No Brasil, a Constituição da República de 1988 atribuiu expressamente ao Ministério Público a titularidade da persecução penal, ou seja, encarregou-o de supervisionar a investigação de crimes e de oferecer acusação, quando houver elementos para isso. Cabe ao Ministério Público também acompanhar a execução da pena, no caso de condenação.

Por isso se diz que o Ministério Público, no processo penal, é o dominus litis (“dono da lide”, em latim), isto é, o titular do processo destinado ao esclarecimento da verdade sobre ato que pode ser crime e à aplicação de pena, quando couber.

A investigação de crimes compete, como regra, à polícia, por meio de inquérito policial, embora o Ministério Público (MP) também possa fazê-la diretamente, sem necessidade de inquérito. Além da polícia e do MP, diversos outros órgãos públicos investigam fatos que podem ter consequências no campo criminal. Em todos esses casos, a investigação é destinada ao Ministério Público, ao qual cabe decidir as medidas apropriadas a tomar. Para saber mais, veja: Providências do Ministério Público ao fim da investigação criminal.

Diferentes crimes e os ramos e graus do Judiciário

Como o Poder Judiciário brasileiro é dividido em diferentes ramos, cada um com sua competência, cabe a juízes ou tribunais distintos julgar a acusação do Ministério Público contra alguém pela possível prática de crime. Os ramos do Judiciário com competência criminal são a Justiça Estadual, a Justiça Federal, a Justiça Eleitoral e a Justiça Militar da União. A Justiça do Trabalho não tem competência para julgar crime, em hipótese alguma. Para saber mais, veja: Estrutura do Poder Judiciário no Brasil.

Por isso, a depender das circunstâncias, um crime pode ser de competência estadual, federal, eleitoral ou militar federal, o que é explicado no texto Diferença entre crimes eleitorais, militares, federais e estaduais.

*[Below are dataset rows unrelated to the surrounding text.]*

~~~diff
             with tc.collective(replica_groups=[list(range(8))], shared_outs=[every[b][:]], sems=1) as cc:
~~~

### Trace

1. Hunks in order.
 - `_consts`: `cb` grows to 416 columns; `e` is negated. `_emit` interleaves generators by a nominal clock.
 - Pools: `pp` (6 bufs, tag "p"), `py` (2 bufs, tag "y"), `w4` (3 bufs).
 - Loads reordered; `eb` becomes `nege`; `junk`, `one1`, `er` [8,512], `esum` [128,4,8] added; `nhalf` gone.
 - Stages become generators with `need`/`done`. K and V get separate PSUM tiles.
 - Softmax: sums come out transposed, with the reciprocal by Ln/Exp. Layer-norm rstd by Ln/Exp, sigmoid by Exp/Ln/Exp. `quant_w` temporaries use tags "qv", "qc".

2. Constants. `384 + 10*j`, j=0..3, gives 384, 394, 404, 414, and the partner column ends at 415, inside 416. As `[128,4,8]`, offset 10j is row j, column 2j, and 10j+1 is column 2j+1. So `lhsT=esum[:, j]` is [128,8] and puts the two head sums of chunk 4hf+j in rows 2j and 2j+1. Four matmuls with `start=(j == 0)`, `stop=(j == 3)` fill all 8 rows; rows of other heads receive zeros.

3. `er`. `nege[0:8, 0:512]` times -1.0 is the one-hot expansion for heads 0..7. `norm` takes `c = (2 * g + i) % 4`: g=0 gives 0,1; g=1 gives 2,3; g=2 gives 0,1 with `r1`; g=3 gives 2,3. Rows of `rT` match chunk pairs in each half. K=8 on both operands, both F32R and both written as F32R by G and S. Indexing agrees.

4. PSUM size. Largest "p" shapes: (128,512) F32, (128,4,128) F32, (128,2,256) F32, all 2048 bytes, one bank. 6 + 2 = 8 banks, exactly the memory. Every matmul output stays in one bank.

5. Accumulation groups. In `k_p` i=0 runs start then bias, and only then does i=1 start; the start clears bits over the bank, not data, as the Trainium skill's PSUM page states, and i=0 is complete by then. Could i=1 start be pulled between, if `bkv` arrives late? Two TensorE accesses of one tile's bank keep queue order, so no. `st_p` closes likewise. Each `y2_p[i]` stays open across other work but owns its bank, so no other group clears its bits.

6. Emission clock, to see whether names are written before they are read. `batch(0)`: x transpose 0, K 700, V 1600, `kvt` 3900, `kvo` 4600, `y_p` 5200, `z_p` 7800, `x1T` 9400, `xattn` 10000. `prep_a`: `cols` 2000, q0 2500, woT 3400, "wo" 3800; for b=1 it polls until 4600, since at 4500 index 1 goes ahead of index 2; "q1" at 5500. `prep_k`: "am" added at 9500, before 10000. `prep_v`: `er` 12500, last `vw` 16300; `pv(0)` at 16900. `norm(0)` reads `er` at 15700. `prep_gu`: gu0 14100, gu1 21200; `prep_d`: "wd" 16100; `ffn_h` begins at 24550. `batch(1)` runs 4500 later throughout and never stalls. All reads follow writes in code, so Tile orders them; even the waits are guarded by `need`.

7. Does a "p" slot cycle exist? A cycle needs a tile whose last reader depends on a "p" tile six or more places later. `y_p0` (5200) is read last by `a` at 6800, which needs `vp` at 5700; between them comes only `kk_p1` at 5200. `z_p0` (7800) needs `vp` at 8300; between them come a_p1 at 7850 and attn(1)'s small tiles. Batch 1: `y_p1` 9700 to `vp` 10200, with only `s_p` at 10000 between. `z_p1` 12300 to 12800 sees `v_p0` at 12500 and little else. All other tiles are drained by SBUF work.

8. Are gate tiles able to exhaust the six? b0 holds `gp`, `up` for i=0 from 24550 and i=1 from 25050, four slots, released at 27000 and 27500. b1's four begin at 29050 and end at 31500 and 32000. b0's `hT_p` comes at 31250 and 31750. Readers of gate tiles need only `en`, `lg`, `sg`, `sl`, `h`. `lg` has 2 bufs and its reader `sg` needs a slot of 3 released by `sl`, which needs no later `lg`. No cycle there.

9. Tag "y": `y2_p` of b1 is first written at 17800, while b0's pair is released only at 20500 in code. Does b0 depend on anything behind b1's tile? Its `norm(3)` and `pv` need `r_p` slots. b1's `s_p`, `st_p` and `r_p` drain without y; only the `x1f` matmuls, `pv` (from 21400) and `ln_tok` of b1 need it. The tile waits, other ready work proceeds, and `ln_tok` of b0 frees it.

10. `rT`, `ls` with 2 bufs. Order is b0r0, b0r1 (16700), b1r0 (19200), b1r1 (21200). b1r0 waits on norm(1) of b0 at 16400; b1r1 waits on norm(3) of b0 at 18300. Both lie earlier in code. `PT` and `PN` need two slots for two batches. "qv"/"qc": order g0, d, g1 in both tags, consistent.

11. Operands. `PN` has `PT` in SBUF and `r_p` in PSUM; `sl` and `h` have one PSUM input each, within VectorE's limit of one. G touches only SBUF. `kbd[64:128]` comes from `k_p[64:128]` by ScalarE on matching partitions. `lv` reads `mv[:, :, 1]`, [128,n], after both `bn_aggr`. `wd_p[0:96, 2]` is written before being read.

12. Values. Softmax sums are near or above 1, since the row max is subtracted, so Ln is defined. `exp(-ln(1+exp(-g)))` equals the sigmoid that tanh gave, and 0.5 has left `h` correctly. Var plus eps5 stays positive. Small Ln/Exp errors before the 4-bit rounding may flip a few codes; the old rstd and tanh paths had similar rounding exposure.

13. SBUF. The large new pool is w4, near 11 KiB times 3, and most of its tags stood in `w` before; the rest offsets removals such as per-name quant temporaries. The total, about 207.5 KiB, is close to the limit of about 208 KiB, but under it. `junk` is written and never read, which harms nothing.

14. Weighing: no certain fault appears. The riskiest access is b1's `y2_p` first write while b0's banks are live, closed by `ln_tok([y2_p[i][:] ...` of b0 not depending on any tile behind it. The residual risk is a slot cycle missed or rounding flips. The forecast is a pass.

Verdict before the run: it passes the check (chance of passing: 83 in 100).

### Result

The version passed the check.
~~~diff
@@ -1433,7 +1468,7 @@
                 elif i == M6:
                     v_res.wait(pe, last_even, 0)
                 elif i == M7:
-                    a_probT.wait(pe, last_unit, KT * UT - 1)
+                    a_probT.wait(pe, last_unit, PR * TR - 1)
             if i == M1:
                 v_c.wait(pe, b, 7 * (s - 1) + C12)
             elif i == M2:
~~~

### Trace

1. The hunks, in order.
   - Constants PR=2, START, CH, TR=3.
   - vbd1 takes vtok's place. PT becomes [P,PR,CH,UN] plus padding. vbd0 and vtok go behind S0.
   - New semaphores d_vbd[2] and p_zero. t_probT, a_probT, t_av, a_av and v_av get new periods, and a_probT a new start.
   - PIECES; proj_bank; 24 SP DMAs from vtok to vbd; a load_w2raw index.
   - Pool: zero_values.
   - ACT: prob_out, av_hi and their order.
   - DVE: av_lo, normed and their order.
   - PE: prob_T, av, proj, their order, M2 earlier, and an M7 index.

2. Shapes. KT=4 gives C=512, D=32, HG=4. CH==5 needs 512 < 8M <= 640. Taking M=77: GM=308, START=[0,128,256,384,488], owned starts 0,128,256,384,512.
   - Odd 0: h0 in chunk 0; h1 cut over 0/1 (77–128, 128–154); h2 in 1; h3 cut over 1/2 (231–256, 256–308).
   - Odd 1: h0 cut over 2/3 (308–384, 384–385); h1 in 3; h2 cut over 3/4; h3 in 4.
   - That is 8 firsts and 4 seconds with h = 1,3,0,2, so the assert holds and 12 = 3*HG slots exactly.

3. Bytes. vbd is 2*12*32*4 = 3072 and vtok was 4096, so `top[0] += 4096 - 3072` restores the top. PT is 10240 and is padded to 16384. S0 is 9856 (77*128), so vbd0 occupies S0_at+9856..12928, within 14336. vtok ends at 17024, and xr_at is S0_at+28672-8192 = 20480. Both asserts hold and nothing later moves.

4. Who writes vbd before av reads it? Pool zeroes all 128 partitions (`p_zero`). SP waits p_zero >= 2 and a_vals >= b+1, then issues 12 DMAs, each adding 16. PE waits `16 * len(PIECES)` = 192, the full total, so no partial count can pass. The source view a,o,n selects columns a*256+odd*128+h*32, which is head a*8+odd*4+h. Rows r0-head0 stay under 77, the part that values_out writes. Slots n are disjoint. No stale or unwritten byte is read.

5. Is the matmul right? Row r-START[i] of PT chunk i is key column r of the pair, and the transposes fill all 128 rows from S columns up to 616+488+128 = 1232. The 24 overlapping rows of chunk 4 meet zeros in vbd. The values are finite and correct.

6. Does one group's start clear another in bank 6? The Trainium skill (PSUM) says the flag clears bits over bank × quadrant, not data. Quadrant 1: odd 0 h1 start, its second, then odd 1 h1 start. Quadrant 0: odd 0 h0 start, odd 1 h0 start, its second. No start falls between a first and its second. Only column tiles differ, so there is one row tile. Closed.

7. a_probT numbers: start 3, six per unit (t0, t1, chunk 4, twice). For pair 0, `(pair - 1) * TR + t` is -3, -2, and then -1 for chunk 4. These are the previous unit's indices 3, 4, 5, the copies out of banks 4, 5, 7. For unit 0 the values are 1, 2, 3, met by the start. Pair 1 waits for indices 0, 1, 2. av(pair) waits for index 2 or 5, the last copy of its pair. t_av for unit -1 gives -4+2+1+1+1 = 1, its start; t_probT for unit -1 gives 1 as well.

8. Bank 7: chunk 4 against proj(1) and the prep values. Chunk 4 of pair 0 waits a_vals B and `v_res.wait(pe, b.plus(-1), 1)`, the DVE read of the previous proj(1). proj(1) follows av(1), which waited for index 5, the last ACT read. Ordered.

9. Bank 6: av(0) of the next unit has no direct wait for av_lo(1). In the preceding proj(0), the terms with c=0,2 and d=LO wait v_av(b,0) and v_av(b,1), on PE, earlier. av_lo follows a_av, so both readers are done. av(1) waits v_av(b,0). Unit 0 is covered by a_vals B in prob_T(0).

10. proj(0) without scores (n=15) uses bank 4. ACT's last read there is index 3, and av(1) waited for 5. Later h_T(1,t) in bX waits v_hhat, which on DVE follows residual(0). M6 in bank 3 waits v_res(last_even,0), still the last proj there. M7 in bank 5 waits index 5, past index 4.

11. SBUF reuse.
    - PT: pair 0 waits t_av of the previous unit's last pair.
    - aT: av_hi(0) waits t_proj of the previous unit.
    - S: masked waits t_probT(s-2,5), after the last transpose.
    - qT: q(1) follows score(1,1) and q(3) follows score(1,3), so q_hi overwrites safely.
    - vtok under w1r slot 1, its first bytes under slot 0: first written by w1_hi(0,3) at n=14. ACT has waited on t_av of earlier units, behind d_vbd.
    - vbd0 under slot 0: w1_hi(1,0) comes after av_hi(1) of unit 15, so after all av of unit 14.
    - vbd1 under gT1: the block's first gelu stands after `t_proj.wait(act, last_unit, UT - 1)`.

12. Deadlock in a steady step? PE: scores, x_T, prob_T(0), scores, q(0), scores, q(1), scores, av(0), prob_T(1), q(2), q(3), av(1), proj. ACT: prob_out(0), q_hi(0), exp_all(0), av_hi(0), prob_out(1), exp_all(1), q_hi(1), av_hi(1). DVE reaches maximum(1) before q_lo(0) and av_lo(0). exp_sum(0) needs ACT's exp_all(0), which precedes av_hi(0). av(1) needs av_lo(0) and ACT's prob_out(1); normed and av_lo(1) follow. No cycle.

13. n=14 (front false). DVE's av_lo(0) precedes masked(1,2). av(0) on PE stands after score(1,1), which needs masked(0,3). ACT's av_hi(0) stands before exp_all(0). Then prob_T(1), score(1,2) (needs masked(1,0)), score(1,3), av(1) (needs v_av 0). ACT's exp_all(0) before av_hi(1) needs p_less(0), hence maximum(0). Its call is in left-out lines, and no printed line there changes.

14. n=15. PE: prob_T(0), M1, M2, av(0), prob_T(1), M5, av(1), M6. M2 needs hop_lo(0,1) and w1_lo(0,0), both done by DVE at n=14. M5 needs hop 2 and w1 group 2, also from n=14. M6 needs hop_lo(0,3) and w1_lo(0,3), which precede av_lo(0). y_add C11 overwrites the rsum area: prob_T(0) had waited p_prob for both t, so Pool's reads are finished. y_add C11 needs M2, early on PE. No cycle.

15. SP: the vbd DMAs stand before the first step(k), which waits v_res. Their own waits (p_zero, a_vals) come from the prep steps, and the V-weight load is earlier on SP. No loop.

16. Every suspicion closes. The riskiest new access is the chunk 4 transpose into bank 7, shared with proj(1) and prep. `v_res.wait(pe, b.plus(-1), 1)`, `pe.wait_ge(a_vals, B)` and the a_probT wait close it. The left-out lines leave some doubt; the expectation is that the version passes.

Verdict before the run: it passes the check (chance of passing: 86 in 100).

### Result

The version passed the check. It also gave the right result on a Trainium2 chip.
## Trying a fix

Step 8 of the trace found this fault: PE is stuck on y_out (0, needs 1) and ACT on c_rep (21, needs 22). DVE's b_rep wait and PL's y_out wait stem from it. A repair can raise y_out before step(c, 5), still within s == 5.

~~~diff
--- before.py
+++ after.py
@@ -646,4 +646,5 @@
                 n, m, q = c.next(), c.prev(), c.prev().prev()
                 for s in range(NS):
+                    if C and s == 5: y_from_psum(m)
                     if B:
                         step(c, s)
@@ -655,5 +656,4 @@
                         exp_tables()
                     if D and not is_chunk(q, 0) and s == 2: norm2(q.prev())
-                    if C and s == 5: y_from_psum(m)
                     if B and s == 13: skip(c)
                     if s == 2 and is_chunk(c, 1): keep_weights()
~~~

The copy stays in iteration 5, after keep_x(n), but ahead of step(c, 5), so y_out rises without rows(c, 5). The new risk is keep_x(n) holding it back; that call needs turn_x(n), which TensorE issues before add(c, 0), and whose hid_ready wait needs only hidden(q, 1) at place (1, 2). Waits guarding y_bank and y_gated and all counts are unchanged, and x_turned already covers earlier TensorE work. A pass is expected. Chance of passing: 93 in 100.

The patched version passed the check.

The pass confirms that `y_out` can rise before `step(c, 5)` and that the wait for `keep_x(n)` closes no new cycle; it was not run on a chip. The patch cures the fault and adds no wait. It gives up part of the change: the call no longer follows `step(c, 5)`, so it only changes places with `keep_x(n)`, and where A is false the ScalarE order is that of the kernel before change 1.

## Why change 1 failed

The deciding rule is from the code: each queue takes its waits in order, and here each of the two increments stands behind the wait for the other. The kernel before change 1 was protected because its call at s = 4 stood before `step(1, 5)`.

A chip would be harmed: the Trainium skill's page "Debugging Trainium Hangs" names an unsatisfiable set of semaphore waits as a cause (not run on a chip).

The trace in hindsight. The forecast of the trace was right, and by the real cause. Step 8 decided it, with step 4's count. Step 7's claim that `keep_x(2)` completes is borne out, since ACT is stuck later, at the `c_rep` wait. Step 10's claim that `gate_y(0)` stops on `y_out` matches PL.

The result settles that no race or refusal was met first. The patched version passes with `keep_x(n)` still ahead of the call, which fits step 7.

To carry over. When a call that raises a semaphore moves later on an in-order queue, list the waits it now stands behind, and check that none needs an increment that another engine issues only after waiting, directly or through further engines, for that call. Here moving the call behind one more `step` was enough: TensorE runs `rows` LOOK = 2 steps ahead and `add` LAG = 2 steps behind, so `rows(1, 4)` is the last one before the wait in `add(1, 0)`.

A investigação e o processo de crimes praticados por cidadãos em geral são, em regra, acompanhados por um juiz de primeiro grau (primeira instância). O Judiciário brasileiro, além de ser dividido em ramos, é organizado também em graus (as chamadas instâncias). Existem quatro graus de jurisdição (instâncias) na Justiça brasileira, explicados no texto citado acima, sobre a estrutura do Judiciário.

Para algumas autoridades, a depender do cargo que ocupem, a Constituição brasileira determinou que a investigação e o processo criminal devem tramitar em instâncias específicas. Nesses casos, diz-se que a pessoa tem foro privilegiado ou, na expressão mais técnica, foro por prerrogativa de função. Isso é explicado no texto O que é foro privilegiado.

O foro especial somente se aplica enquanto o indivíduo ocupar o cargo. Se um deputado federal, por exemplo, cometer crime de lesões corporais, deverá ser julgado no Supremo Tribunal Federal. Se, porém, deixar o cargo antes de o processo terminar, este será enviado à primeira instância.

 

Início e fim da investigação criminal

No caso dos cidadãos em geral, a investigação criminal pode começar por uma das seguintes formas:

a) a própria polícia toma conhecimento da (possível) ocorrência de crime e ela própria começa a investigação, por meio de inquérito policial;

b) a vítima do crime ou outra pessoa faz registro da ocorrência em órgão da polícia (geralmente, uma delegacia de polícia), o que gera um boletim de ocorrência (conhecido pela sigla BO), destinado a iniciar um inquérito policial ou termo circunstanciado de ocorrência (TCO – no caso de crimes de pequeno potencial ofensivo, definidos no artigo 89 da Lei 9.099, de 26 de setembro de 1995);

c) o aparente autor do crime é preso em flagrante delito, isto é, quando acabou de cometer o crime, foi perseguido logo após o ato ou foi encontrado na posse de objetos que faziam presumir ser ele o autor do crime; nesses casos, a polícia elaborará auto de prisão em flagrante, que também deve dar nascimento a inquérito policial; se o delito for de pequeno potencial ofensivo, não haverá auto de prisão, mas TCO;

d) a polícia recebe requisição de instauração de inquérito, geralmente procedente do Ministério Público; requisição não é solicitação, mas ordem para fazer algo; isso significa que a polícia não pode deixar de atender à requisição do MP, salvo se ela for manifestamente (evidentemente) ilegal; às vezes, órgãos do Poder Judiciário enviam requisições à polícia para instaurar investigação, mas isso não deveria ocorrer, como se explica no texto O que o juiz deve fazer quando tiver notícia de crime;

e) o Ministério Público tem conhecimento de possível crime e resolve ele mesmo investigá-lo, diretamente, por meio de procedimento investigatório criminal (PIC).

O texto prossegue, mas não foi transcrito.